At present, a person who has never visited Wales can qualify for social housing ahead of someone born and bred in Wales. This is due to the points system giving preference to the homeless, those in unfit accommodation, those recently released from institutions, etc.

At first glance, commendable; but when applied on a UK basis we see an endless stream of people with ‘problems’ from outside Wales denying Welsh people social housing and, too often, blighting Welsh communities.

To remedy this problem we call on the Welsh Government to introduce a period of five-years’ residency in Wales before anyone qualifies for social housing, exempting only political refugees and others escaping persecution.

Those wishing to sign the petition can do so by clicking here

The bum side of antique telly programmes

I have just watched an old edition of Antiques Road Show on BBC sign zone.

As is usual in all of these antique programmes it contained the obligatory I bought this in a boot sale for next to nothing item that turns out to be valued at £1000. When this happens it is always seen as fantastic, brilliant, wonderful – which it must be for the purchaser.

But why do these programmes never spare a thought for the poor bugger watching at home who sold that five thousand pound vase for 10p in the boot sale?

When I was younger I use to sell in the occasional car boot sale, every time that Flog It, Real Deal and similar programmes are on the telly, I live in dread that one of the things that I sold as brick-a-brack for a couple of bob might turn up on the programme as a valuable antique. If it did I'd feel gutted, sick, disconsolate.

Show some sympathy telly people!

05/10/2011

Why RT is wrong on cancer and millionaire's paracetamol

If I happened to be the winner of yesterday's £85 million Euro Millions Lottery Jackpot, and I decided to use my windfall in order to move into a mansion in a leafy English shire, I would still be able to get free prescriptions on the English NHS. So if Andrew RT Davies objects to free prescriptions being given to Welsh millionaires, of whom there are few, why do his friends in Westminster continue to provide free prescriptions to millionaires in England (of whom there are many)?

Free prescriptions (regardless of income) are available to English millionaires who are aged 60 or over, and those who suffer from some long term illnesses such as epilepsy or diabetes, and those who are pregnant or have been pregnant during the past 12 months.

Cancer is an emotive subject; it is probably the disease that frightens many of us most. When Andrew states that patients are being deprived of cancer drugs because millionaires are getting free paracetamol in Wales, he makes an emotive point. An emotive point that is frankly immoral.
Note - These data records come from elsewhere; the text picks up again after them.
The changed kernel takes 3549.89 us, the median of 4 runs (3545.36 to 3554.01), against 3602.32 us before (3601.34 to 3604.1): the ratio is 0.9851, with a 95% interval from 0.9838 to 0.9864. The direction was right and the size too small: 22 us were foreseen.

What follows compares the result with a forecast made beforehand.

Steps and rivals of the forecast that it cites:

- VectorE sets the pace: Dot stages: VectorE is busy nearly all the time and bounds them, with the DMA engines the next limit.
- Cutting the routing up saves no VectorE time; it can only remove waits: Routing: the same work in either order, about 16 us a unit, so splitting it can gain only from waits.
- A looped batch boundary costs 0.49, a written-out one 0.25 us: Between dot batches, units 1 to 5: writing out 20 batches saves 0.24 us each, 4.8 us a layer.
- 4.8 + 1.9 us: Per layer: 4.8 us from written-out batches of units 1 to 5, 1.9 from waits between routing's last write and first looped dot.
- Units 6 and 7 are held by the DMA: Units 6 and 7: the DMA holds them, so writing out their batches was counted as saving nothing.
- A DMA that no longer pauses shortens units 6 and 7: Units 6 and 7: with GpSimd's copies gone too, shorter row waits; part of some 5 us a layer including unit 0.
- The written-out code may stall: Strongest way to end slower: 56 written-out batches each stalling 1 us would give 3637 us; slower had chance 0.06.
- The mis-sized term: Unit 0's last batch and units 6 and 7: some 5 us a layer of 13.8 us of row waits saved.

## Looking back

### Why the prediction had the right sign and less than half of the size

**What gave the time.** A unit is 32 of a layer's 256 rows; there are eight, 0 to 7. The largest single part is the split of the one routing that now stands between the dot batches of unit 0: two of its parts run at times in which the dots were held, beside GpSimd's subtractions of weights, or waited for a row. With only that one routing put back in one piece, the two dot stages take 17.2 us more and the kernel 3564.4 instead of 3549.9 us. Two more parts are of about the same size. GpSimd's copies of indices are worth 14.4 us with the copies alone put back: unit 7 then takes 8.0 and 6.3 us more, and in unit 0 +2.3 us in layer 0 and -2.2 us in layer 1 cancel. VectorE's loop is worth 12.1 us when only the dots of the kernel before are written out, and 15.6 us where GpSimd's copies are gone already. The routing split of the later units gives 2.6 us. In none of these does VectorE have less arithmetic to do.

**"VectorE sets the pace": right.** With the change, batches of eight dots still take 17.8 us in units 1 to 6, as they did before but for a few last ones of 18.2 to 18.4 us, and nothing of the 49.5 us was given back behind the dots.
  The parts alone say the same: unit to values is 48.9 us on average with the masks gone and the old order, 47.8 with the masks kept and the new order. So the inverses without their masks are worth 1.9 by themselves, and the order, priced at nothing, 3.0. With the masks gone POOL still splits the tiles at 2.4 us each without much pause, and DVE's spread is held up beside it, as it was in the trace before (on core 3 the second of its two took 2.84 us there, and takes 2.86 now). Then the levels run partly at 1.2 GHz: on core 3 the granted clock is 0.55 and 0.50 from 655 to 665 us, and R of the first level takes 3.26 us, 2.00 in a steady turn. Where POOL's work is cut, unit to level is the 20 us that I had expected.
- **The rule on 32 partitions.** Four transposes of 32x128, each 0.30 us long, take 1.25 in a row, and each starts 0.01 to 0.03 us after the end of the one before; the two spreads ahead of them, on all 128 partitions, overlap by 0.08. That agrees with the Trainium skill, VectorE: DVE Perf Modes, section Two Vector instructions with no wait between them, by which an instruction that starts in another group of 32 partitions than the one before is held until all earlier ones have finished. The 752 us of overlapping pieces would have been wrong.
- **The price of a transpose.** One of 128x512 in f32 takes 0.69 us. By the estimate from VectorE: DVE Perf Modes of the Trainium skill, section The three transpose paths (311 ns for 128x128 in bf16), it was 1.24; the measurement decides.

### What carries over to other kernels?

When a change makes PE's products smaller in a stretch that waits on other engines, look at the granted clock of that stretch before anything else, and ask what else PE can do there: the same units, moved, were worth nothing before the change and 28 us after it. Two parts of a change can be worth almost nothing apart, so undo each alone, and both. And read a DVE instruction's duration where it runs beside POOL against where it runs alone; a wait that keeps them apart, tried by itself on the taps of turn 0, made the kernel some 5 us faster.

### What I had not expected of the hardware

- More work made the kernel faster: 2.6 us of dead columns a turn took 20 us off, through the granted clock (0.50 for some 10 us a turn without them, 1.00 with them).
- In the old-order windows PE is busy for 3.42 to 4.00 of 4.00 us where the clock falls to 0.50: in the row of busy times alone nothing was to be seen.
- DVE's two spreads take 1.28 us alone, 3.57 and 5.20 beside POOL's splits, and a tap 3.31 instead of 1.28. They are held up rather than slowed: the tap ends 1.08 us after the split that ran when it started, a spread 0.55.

To gain enough money to give just one patient a course of Avistin, his fabled Welsh millionaire would have to give up one hundred and fifty thousand courses of free prescription paracetamol. The cost of the 24 cancer drugs that Andrew RT wants to provided on the NHS in Wales would cost as much as 1380 Trillion boxes of paracetamol. Andrew's millionaire mate must have one hell of a headache!

If the drugs that Andrew RT Davies was complaining about cured cancer, I would have sympathy for his argument, but they don't. The drugs extend life for between 3 and 5 months, months that will be lived suffering from cancer rather than living with cancer, at a cost estimated by the Scottish Government in 2006 of between £24k and £93k per patient for the drugs alone (the prolonged palliative care will add to the cost).

If my doctor tells me tomorrow that I am going to die before next Christmas I can see no justification in spending £93K+ in keeping me alive until next Easter.

To expect hundreds of ill people in Wales to fork out £7.50 a script for drugs that will make them better, in order to finance my terminal illness for an extra two months of a drug comatosed life would be selfishly sick.